Testamentary Trusts—A Will and A Trust

The last will and testament (commonly known as a will) has been a popular estate planning tool for many years. It allows you to leave accounts and property that are owned by you in your sole name, without a beneficiary designation, to whom you want in the way you want. However, some people believe you have to give your loved ones everything all at once if you use a will, but that is not always the case. Even if you use a will, you can also use a special type of trust known as a testamentary trust as part of your will, which allows you to provide specific instructions for how your loved one’s inheritance should be used and distributed (or delayed).

You Can Protect Your Loved Ones

Depending on your unique circumstances, your loved ones may need the extra protection that a testamentary trust can provide.

  • Surviving spouse. Some couples are hesitant to leave everything to their surviving spouse out of fear that the surviving spouse could be taken advantage of, remarry, or otherwise lose the money and property that was left to them. A testamentary trust can allow a surviving spouse to have access to the money and property with added protections to safeguard it.
  • Minor child. In most states, minor children cannot legally own anything. If money and property are left to a minor, the court may need to appoint someone to manage the inheritance to ensure that it is used appropriately. A testamentary trust allows you to select a person to manage the inheritance and leave specific instructions about how the money and property should be used and distributed.
  • Individual with special needs. If you have a loved one who is currently receiving or may need to avail themselves of certain government benefits due to a disability, a poorly structured inheritance can jeopardize their ability to qualify or keep the government benefits they need to survive. A properly structured testamentary trust can provide funds to your loved one to supplement what they are receiving from the government without disqualifying them from government assistance.

Your Loved Ones Will Still Have to Go Through Probate

Although a testamentary trust allows you to use a trust to manage and distribute money and property to your loved ones, the probate court will still have to be involved. As opposed to a revocable living trust that is created during your lifetime, a testamentary trust comes into existence at your death during the probate process. As part of wrapping up your affairs, the person you name as executor or personal representative will be in charge of changing the ownership of your accounts and property from your name as an individual to the trustee of the testamentary trust. Once the account and property ownership has been changed, the trustee will manage the trust according to the instructions in the last will and testament for the trust’s duration. When all of the accounts and property have been given to the intended beneficiaries, the trust will terminate. During the course of the administration, the trustee may be required to provide annual reports to the court and other important parties and may have to periodically appear before the judge.

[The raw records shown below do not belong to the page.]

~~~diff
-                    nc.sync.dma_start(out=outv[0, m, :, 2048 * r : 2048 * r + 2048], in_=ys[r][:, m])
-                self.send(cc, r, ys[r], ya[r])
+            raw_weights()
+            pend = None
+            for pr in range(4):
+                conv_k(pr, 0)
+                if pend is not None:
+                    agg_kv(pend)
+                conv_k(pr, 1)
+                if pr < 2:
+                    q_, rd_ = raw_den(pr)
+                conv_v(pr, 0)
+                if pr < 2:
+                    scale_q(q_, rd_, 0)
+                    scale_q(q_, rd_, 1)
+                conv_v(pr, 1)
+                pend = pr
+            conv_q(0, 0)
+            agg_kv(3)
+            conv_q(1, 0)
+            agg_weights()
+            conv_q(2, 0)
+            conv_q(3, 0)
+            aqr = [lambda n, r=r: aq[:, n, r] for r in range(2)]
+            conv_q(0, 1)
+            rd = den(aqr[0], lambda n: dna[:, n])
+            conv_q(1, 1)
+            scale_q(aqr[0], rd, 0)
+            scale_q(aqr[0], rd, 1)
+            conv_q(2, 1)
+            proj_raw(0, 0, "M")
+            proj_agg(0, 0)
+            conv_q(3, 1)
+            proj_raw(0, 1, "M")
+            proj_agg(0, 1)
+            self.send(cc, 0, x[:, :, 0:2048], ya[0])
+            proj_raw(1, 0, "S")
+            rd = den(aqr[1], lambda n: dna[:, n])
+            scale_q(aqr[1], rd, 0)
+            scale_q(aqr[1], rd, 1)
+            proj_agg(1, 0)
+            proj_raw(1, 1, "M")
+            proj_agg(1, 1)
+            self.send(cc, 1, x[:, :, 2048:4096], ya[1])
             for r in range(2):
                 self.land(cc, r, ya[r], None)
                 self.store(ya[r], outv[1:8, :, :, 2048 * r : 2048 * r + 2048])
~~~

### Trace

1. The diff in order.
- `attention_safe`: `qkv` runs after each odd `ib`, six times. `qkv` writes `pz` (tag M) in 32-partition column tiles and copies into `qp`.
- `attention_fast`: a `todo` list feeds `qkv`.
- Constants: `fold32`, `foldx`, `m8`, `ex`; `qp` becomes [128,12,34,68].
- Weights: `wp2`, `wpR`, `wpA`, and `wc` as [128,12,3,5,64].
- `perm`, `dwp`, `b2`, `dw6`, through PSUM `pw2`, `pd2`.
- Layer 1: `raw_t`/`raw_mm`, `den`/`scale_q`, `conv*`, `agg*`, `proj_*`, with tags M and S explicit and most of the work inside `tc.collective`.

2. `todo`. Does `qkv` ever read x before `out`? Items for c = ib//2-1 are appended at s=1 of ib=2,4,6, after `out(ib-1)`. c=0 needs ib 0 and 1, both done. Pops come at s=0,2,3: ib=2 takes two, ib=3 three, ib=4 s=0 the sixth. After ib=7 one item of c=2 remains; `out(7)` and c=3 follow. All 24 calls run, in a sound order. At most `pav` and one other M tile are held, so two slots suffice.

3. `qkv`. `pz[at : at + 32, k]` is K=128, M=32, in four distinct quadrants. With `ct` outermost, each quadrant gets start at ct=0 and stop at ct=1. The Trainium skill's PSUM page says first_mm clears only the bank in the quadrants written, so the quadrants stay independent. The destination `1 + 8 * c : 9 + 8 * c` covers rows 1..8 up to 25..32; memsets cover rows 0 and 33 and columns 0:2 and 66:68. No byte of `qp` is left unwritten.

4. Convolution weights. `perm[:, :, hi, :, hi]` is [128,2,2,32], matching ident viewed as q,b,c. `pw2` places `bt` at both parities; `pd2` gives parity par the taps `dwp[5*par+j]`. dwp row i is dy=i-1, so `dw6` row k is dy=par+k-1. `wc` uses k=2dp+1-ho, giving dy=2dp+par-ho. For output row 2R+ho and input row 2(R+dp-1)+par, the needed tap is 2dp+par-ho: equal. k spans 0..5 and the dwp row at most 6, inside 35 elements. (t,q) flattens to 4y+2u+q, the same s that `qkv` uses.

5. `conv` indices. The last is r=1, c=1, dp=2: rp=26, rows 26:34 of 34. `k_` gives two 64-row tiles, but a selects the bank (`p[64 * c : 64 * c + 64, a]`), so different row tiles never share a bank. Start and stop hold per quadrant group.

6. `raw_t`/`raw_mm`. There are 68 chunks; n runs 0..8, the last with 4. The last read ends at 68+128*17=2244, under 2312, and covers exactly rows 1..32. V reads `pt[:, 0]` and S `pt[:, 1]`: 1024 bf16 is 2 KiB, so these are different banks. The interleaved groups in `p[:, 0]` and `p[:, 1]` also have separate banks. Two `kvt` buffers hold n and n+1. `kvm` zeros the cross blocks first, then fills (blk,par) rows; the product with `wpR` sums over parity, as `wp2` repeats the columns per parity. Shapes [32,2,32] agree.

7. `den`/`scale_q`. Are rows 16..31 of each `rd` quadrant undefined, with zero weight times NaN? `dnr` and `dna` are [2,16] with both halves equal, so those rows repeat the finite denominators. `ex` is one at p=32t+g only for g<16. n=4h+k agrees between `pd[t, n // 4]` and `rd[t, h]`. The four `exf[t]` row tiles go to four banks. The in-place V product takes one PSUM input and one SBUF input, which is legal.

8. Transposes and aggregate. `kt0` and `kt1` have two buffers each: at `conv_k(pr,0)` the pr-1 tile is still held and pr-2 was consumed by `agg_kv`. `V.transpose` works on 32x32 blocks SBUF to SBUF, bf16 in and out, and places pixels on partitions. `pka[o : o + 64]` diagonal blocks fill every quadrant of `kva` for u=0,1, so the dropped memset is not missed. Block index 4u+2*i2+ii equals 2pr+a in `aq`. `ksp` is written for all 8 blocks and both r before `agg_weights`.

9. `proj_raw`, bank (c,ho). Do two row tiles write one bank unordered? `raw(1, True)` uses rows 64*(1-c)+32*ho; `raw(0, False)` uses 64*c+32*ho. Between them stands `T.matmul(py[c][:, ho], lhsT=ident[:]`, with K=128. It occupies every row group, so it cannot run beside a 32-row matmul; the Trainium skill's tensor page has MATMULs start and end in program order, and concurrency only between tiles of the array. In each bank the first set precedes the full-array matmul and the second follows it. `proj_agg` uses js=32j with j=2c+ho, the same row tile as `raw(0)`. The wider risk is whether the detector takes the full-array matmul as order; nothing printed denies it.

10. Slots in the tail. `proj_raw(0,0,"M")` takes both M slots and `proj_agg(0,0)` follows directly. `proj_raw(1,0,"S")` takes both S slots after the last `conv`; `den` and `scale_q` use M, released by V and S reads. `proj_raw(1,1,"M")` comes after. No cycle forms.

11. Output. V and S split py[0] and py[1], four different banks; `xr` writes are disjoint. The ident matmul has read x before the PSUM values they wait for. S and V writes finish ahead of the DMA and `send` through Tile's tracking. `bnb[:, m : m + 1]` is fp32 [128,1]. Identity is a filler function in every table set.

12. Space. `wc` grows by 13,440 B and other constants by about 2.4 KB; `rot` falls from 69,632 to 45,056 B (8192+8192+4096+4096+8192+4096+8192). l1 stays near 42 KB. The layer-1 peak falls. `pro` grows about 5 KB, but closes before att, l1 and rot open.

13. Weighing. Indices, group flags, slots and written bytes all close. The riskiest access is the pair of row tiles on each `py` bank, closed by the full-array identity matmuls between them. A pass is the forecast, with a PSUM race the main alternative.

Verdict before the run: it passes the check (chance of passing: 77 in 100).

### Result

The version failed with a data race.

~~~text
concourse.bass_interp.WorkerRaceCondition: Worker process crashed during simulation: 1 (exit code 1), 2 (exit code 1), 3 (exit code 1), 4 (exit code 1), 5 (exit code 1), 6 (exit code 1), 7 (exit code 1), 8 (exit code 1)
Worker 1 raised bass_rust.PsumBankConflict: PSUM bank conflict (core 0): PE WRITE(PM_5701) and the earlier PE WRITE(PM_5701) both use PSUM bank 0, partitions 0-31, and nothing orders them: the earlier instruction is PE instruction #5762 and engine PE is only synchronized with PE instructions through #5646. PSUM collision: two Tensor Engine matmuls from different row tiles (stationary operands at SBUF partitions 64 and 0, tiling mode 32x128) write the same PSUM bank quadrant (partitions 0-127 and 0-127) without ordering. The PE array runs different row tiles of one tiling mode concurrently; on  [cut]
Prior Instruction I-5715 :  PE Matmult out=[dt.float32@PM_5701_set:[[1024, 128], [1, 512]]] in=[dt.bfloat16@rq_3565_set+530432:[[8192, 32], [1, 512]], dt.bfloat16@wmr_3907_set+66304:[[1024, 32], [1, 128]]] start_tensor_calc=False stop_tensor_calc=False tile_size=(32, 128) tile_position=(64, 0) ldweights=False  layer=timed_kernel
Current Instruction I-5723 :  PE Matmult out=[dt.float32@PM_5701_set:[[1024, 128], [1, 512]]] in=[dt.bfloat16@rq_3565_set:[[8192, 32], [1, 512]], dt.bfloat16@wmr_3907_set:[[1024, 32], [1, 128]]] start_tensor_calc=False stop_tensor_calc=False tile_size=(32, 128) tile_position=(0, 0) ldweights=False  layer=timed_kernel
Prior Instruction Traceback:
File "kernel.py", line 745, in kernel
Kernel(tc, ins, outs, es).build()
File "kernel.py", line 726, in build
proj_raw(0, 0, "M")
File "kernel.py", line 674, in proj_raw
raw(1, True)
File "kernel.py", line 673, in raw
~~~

Although the probate process can be time-consuming, expensive, and public, it may be the right option in some circumstances, depending on your situation. Some people find that having a third party (the probate court) oversee the process adds stability and harmony. This can help families who may otherwise argue over the details remain cordial and on their best behavior.

There are many options when it comes to crafting a plan that is right for you. We are committed to developing a plan that best protects you, your loved ones, and your legacy.